** Opening Input block **

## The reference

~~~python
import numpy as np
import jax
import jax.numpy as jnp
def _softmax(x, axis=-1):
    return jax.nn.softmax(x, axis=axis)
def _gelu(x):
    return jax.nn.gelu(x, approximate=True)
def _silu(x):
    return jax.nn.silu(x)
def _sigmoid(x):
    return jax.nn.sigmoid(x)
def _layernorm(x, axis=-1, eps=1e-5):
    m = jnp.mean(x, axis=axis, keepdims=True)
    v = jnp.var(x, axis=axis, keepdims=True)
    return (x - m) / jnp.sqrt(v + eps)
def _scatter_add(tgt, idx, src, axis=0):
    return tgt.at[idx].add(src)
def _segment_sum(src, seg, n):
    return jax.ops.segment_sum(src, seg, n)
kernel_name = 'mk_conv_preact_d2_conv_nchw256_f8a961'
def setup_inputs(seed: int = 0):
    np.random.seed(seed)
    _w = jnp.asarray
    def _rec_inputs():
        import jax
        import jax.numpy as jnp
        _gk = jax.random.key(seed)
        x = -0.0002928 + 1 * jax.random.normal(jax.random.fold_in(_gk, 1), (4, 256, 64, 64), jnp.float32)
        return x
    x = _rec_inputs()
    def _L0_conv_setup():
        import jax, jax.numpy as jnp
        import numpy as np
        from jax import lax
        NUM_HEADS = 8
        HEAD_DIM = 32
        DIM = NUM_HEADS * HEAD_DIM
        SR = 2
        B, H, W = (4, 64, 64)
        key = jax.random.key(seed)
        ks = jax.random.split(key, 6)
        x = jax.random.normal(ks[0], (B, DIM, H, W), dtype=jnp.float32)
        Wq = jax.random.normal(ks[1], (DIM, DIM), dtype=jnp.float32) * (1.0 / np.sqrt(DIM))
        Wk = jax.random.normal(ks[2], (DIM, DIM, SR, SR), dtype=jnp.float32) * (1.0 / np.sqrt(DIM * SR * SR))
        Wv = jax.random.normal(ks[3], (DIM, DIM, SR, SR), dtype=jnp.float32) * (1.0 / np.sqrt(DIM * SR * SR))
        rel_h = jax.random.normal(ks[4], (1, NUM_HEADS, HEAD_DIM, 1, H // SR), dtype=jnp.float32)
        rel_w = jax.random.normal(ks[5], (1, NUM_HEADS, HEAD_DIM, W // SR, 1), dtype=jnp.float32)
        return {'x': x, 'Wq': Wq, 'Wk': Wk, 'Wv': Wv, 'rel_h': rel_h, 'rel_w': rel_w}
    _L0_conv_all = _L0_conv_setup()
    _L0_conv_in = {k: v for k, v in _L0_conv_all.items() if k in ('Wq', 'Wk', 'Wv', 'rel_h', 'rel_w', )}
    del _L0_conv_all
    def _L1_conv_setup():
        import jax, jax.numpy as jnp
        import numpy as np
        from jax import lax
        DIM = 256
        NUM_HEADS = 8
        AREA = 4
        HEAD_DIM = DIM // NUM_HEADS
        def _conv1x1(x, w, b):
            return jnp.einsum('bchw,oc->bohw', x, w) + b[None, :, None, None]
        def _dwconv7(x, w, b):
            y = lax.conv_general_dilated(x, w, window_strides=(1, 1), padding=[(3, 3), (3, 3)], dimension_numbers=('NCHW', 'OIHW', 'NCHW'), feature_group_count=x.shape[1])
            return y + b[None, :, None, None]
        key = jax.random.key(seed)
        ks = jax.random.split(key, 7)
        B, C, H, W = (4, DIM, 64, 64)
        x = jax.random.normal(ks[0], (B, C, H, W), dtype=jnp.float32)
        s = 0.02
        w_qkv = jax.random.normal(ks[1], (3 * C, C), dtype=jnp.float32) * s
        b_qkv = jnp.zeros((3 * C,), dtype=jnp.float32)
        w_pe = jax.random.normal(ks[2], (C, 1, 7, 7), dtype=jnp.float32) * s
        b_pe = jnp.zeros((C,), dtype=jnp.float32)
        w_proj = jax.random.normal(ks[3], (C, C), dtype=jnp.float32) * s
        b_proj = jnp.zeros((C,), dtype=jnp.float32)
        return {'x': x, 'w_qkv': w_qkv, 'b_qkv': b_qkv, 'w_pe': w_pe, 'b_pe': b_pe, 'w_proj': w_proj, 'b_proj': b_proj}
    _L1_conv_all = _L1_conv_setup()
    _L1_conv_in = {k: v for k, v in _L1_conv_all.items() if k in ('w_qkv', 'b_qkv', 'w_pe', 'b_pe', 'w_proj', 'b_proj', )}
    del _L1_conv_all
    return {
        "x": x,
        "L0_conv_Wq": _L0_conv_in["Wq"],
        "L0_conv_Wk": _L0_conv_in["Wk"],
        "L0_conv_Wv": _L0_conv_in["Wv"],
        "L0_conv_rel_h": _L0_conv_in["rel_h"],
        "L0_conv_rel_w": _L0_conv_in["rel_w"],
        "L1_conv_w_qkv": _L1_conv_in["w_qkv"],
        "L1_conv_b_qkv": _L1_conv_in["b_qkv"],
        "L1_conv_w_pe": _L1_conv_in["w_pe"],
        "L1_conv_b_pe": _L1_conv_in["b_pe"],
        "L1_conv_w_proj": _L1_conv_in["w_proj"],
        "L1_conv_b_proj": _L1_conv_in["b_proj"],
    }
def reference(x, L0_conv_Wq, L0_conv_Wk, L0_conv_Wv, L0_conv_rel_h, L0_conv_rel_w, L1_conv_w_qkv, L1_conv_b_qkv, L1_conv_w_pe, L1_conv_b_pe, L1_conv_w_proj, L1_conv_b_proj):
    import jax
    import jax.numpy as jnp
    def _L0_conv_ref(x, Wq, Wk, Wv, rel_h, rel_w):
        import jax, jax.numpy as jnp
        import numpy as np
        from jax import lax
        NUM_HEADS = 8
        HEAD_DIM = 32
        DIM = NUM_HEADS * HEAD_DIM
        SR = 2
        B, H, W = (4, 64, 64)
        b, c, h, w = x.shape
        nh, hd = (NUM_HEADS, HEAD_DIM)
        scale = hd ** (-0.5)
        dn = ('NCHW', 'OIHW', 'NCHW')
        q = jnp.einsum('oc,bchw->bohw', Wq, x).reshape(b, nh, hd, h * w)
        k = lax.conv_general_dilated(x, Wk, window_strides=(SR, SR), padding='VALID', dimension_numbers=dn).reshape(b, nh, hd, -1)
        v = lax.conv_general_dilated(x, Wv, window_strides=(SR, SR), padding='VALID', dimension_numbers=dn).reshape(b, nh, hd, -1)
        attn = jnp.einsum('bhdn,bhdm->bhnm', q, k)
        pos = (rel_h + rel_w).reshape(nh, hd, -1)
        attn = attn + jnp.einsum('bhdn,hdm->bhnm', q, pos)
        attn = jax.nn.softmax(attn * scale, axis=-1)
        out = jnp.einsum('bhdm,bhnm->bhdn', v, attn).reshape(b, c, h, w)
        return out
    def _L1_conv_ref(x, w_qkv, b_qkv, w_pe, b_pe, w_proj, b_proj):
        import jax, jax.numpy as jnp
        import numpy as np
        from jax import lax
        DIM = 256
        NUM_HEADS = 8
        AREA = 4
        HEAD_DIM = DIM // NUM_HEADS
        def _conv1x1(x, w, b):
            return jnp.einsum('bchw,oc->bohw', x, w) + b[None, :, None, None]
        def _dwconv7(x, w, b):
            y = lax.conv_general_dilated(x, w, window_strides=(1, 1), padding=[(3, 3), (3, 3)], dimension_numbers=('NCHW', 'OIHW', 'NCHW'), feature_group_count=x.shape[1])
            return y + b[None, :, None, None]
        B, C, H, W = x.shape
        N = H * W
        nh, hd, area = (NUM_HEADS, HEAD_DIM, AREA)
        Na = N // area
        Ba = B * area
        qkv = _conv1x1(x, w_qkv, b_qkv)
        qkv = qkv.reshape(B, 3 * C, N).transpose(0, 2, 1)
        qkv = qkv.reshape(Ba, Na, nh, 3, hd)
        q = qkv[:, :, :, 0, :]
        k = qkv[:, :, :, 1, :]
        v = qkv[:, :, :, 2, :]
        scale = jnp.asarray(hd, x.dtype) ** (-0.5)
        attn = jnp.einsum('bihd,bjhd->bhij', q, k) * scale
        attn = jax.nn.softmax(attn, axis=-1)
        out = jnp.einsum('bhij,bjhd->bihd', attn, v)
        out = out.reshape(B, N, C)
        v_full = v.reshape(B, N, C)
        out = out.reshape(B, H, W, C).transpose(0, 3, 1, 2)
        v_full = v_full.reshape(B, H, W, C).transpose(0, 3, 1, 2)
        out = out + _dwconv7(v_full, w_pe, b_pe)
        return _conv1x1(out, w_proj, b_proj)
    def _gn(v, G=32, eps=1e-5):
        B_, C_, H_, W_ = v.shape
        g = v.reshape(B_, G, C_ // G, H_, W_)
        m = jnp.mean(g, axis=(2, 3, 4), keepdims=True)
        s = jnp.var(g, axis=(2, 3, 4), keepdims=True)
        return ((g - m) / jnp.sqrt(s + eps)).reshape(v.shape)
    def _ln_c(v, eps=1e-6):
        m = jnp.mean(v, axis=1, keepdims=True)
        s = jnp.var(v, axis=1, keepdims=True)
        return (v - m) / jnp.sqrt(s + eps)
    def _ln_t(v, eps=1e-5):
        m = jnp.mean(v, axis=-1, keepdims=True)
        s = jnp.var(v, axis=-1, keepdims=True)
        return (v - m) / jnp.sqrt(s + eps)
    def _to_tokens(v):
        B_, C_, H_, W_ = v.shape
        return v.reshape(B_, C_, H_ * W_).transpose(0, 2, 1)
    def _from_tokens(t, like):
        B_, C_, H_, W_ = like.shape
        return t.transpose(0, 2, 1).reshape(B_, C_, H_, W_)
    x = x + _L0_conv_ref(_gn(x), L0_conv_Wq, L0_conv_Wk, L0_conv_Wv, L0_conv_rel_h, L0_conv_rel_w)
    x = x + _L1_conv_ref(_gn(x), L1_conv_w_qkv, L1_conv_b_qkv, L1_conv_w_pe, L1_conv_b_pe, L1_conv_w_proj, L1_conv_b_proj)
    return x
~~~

** Closing Input block **

§ What the task requires
The lines in the entries above that carry the word "transpose" must be copied.

§ Response area
        qkv = qkv.reshape(B, 3 * C, N).transpose(0, 2, 1)
        out = out.reshape(B, H, W, C).transpose(0, 3, 1, 2)
        v_full = v_full.reshape(B, H, W, C).transpose(0, 3, 1, 2)
        return v.reshape(B_, C_, H_ * W_).transpose(0, 2, 1)
        return t.transpose(0, 2, 1).reshape(B_, C_, H_, W_)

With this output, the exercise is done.